The 3 point sling is made to be used both for retention and for assistance with aiming. It helps with aiming by being adjustable to ensure a tight fit and a good, steady shooting position. This sling is good for use if you are not wearing body armor or load bearing equipment but my personal experience has shown that it will hang up and catch on any armor or equipment that you happen to have on. This sounds like a minor personal gripe but it is one shared by many that have needed the rifle to be available but also had to have body armor on. This is a big problem because it can keep the rifle from coming to aim when you need it most. If this is not the case with you, and you’re not going to be wearing armor, then a three point sling might prove to be the best of both worlds for you because it has the strengths of both one and two point slings but lacks the weaknesses.

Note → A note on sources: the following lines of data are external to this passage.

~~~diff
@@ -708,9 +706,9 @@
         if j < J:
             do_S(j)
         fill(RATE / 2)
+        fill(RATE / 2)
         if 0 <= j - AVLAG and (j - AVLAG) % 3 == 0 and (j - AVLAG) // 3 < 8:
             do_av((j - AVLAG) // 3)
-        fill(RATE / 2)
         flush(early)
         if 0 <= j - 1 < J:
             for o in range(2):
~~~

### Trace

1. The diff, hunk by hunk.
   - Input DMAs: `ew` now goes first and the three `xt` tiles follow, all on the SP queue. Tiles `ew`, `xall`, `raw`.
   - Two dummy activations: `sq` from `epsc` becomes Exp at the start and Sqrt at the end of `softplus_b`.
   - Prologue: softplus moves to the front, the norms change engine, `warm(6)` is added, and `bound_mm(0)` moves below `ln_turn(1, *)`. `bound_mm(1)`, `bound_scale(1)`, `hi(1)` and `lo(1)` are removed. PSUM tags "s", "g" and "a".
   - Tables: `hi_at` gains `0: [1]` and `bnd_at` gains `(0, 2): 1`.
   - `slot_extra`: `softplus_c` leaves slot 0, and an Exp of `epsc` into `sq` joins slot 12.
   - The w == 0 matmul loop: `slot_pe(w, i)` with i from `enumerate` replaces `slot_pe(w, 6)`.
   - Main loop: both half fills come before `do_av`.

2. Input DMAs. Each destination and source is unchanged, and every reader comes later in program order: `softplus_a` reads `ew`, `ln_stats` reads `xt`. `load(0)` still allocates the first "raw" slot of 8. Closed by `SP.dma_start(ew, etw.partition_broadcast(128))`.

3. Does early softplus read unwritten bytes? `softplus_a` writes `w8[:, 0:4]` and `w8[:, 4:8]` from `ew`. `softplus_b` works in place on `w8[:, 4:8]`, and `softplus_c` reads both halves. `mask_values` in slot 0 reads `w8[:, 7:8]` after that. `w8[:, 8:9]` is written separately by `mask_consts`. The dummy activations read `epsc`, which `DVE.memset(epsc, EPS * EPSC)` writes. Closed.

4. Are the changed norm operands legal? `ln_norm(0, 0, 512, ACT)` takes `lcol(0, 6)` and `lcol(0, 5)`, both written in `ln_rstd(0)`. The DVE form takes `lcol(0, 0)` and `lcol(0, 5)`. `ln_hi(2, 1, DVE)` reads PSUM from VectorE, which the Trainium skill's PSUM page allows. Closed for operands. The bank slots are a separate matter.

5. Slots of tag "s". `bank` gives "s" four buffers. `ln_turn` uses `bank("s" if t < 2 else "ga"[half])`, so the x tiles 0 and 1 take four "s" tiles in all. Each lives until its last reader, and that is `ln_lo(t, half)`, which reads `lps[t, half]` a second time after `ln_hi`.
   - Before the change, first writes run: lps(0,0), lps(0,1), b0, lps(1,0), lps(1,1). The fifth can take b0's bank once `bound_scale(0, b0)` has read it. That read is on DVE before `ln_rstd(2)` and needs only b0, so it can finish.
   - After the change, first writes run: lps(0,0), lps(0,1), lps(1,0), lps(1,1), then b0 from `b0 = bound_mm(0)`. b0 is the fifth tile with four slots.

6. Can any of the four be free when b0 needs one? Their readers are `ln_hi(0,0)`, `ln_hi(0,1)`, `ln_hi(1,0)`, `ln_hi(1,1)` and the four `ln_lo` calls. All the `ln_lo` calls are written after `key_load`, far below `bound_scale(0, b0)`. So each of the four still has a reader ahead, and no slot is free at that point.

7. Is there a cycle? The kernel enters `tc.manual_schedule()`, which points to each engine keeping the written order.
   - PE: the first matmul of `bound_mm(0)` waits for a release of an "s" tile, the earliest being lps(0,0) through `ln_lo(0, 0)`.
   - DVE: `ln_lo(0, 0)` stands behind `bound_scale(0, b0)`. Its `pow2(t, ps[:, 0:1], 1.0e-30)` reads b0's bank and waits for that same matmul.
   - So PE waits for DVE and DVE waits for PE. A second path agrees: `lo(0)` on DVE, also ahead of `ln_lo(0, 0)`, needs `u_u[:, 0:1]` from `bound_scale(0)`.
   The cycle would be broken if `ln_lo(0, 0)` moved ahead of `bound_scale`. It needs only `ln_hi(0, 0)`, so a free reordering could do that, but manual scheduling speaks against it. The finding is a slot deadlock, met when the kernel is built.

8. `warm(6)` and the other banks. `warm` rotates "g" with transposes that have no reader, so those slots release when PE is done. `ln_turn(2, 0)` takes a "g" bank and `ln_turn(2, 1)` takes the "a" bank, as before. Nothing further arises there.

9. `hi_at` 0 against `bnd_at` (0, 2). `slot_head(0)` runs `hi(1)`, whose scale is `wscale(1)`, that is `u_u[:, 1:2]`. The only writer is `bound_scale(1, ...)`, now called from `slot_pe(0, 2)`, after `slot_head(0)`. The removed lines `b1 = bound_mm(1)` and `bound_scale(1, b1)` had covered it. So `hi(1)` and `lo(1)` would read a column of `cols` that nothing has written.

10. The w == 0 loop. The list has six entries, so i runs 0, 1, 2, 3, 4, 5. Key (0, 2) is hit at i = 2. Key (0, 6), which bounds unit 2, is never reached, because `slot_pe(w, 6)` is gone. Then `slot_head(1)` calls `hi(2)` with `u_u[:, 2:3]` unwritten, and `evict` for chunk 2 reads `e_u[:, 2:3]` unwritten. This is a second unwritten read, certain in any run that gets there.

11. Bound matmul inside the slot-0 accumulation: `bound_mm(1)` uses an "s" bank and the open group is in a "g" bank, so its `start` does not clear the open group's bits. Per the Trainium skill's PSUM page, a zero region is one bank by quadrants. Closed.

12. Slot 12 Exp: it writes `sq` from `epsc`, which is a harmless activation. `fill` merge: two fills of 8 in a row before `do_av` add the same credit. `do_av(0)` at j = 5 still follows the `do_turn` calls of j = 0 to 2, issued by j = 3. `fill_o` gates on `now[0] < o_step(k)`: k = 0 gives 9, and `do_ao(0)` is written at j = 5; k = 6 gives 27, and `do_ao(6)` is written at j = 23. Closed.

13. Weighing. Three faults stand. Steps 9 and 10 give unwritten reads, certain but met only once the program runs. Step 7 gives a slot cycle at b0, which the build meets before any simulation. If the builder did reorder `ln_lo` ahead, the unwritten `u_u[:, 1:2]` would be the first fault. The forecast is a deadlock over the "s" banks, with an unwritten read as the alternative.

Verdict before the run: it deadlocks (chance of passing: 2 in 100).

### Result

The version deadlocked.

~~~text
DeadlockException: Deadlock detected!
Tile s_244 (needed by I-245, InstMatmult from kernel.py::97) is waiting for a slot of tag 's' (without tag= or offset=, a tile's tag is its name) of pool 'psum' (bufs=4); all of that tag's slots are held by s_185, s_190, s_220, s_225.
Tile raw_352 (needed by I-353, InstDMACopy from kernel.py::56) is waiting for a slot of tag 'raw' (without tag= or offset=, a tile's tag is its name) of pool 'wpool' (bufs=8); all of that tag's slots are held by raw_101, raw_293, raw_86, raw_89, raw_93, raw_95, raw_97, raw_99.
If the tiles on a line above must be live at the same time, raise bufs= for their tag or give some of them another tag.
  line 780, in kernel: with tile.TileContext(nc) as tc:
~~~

This means that it is instantly ready to employ like a one point sling but it can also be securely stored like the two point sling. As I’ve mentioned earlier in this article I preferred a one point sling in Iraq but had I not had to wear body armor I would have definitely preferred to use a 2 or 3 point sling.

In summary, there is no right sling for every person. As a matter of fact each person might still need 2 or 3 slings to meet various needs. This all comes down to two factors and they are personal choice and mission requirement. We might not all think of ourselves as the military type but we all have a mission when carrying a rifle. This mission can be as simple as a good safe time on a shooting range or as complicated as protecting your life and others in a war zone. When the time comes we should all be able to count on our handpicked sling to live up to the requirements we’ve placed on it.